Don’t Place Your Bets

Key Points

  • Volatility has receded, but stocks have made little headway due to the lack of enthusiasm surrounding a trade truce between the United States and China.

  • Economic “surprises” have been mixed across the board and key indicators have not confirmed a resumption of strength; while the monetary policy outlook remains elusive.

  • The timeline for a Brexit deal has been fluid, yet support is building along with a somewhat brighter forecast for the U.K.’s economy.

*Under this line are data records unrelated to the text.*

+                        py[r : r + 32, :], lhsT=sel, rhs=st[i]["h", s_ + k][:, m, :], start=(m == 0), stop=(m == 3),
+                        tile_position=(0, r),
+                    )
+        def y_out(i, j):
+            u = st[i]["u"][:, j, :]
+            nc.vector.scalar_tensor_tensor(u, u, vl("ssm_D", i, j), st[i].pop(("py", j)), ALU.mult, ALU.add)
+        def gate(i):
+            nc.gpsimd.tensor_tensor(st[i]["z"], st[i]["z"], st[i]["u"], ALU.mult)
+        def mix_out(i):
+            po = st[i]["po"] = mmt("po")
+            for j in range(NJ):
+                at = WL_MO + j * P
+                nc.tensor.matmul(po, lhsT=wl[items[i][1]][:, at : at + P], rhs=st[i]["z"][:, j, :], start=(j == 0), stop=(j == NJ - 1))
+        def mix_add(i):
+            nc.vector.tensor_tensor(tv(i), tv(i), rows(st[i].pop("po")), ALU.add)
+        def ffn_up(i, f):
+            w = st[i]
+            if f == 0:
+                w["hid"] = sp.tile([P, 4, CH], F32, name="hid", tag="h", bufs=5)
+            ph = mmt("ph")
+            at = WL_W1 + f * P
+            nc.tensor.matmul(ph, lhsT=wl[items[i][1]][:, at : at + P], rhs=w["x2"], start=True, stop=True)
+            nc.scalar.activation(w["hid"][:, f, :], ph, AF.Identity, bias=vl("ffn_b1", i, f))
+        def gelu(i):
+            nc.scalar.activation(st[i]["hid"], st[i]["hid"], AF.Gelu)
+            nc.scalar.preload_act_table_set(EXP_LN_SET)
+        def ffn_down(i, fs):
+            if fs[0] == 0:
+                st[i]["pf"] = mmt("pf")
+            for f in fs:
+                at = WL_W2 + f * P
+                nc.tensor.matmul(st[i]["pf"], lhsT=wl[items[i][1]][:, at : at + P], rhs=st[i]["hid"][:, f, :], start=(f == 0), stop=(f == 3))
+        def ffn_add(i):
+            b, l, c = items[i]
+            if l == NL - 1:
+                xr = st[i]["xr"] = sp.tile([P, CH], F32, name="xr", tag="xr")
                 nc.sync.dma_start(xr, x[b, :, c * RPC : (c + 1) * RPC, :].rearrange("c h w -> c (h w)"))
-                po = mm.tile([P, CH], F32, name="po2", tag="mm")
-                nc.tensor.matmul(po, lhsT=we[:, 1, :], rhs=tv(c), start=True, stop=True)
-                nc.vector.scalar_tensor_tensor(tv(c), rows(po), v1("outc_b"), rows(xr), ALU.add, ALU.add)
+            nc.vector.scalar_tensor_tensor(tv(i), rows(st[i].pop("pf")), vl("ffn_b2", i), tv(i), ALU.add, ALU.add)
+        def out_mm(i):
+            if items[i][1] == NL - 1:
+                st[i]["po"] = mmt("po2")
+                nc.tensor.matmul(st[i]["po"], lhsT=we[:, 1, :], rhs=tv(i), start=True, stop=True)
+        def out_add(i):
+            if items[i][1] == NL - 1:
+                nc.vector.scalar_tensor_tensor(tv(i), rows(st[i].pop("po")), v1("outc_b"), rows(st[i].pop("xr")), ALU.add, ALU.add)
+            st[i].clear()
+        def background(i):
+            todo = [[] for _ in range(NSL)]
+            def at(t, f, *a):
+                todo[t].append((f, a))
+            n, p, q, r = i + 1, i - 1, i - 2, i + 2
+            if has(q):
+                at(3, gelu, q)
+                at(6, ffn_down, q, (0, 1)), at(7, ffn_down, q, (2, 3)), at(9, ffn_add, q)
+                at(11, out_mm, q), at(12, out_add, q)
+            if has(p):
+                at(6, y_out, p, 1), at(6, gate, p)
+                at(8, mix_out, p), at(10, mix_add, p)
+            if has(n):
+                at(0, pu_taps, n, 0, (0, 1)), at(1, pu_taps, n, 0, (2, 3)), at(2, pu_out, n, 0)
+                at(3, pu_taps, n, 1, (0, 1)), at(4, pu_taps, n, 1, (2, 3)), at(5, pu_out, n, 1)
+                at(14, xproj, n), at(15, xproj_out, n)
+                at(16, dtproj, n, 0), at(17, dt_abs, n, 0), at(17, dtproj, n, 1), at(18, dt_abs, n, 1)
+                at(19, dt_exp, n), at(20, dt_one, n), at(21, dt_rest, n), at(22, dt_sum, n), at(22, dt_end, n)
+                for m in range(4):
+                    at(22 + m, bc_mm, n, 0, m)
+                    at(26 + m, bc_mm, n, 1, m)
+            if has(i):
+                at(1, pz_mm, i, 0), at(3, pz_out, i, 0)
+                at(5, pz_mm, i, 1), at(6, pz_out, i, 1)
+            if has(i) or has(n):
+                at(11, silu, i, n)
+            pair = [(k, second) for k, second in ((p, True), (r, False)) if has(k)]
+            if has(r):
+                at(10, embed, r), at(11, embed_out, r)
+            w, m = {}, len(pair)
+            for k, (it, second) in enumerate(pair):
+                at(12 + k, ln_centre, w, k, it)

“An investment in knowledge pays the best interest.”
― Benjamin Franklin

Sound and fury

While volatility has subsided of late, U.S. stocks remain in a wide trading range and have yet to surpass their July highs. Mixed earnings and economic data; persistent skepticism surrounding a U.S.-China trade truce and Brexit; and monetary policy’s perceived impotence have kept equities around the world from breaking out to the upside. U.S. stocks are at relatively strong levels and continue to crawl towards new highs, but myriad non-confirmations have revealed that little progress has been made in the past 21 months. Since January 26, 2018, nearly every major global index has experienced a bear market at some point; and some have failed to come back to their prior highs. You can see from the table below that U.S. large-cap and technology stocks have eked out positive gains up until now, but U.S. small-cap and international stocks have been left behind; along with the Value Line Arithmetic Index, which includes 1,700 stocks and represents a broader swath of the U.S. stock market

Performance Since January 2018 Has Been Quite Mixed

Index Performance 1.26.18-10.24.18

Source: Charles Schwab, Bloomberg, as of 10/24/2019. MSCI data as of 10/23/2019.

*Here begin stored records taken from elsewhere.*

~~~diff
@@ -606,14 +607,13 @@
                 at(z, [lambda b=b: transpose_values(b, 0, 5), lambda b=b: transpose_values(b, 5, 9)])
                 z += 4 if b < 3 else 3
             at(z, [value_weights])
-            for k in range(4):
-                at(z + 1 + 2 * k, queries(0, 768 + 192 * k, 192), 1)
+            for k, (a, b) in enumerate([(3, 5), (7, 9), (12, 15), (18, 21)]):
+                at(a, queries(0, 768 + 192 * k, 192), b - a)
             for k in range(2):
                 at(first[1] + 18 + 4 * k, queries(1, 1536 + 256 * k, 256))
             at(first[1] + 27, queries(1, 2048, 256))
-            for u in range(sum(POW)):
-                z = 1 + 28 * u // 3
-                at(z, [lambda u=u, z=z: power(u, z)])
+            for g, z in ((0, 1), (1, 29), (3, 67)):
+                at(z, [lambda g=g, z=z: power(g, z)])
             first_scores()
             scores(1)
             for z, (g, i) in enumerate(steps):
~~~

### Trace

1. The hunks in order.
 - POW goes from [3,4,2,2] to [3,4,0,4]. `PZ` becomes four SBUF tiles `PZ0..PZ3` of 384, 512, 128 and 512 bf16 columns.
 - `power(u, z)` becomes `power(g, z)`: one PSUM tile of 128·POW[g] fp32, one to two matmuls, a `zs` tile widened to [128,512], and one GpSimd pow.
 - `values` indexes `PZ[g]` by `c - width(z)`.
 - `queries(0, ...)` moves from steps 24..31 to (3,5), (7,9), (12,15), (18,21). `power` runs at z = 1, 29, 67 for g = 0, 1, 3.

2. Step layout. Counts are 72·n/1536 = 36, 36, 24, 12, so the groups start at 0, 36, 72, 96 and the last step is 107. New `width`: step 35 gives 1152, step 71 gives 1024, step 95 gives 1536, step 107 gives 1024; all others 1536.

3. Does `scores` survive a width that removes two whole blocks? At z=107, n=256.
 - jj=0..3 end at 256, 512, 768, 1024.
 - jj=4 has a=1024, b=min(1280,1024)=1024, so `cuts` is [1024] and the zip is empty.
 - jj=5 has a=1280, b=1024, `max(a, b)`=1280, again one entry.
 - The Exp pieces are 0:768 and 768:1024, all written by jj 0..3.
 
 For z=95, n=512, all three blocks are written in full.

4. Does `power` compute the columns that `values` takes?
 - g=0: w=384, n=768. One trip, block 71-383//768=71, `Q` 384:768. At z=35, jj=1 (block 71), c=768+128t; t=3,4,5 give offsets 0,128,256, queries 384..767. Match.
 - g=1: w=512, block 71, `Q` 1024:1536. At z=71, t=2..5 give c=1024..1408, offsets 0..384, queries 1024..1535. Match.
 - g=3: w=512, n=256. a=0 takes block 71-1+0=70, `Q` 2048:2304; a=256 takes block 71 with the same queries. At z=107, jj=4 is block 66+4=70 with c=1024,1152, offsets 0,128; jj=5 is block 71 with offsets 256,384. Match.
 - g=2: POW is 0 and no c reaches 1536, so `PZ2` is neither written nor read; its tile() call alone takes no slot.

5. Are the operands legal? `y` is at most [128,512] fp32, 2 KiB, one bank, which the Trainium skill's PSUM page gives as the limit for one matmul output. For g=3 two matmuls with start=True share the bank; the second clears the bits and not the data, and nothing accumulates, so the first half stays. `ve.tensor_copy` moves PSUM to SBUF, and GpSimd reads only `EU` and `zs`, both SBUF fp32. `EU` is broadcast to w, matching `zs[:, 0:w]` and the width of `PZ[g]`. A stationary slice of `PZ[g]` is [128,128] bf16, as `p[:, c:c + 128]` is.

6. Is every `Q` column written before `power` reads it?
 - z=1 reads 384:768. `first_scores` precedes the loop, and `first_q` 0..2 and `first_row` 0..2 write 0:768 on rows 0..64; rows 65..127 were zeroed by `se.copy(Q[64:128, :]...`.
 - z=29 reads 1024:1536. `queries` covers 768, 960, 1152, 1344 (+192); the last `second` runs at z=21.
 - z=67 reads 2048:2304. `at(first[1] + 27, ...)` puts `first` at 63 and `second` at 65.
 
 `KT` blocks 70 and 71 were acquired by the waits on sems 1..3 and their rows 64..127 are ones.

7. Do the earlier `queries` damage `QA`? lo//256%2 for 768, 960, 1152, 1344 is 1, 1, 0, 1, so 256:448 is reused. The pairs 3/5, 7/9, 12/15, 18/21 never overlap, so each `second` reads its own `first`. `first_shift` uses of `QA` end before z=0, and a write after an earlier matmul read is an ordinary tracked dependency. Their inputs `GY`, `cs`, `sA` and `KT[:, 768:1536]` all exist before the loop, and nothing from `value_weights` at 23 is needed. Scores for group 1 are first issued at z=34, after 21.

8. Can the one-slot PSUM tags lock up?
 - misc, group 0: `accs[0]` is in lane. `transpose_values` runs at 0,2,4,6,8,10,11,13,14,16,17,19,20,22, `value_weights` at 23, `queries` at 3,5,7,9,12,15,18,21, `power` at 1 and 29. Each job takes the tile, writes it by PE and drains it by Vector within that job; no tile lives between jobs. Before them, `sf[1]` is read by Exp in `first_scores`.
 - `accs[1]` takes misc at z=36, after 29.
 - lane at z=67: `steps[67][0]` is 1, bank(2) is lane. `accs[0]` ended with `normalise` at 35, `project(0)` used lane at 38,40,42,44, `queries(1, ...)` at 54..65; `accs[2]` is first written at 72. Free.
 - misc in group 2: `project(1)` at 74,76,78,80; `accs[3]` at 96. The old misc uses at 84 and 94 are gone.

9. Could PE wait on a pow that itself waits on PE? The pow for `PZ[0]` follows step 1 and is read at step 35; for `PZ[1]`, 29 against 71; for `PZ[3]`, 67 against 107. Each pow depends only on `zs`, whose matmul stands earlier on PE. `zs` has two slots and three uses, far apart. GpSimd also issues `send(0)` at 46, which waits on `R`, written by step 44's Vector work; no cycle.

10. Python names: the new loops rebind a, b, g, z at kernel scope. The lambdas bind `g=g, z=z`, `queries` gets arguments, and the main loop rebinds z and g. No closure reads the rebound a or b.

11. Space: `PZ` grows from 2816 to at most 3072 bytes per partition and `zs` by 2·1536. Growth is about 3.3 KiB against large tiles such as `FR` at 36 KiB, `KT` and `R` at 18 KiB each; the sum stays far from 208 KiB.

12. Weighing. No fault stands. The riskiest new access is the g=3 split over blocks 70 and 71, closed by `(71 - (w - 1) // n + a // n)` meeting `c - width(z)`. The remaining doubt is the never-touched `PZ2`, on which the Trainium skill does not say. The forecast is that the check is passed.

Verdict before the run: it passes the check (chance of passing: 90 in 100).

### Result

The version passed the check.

With the exception of small caps’ weakness, U.S. stocks overall have managed to stay above their January 2018 highs; yet the current bull market has had some weak underpinnings—not least being extreme bouts of volatility (notably, the near-bear market in the fourth quarter of 2018) and defensive sectors’ leadership. As you can see from the following table, sectors that are considered “safe havens” have led equities higher; showing that underlying market behavior is reflecting ongoing economic uncertainty.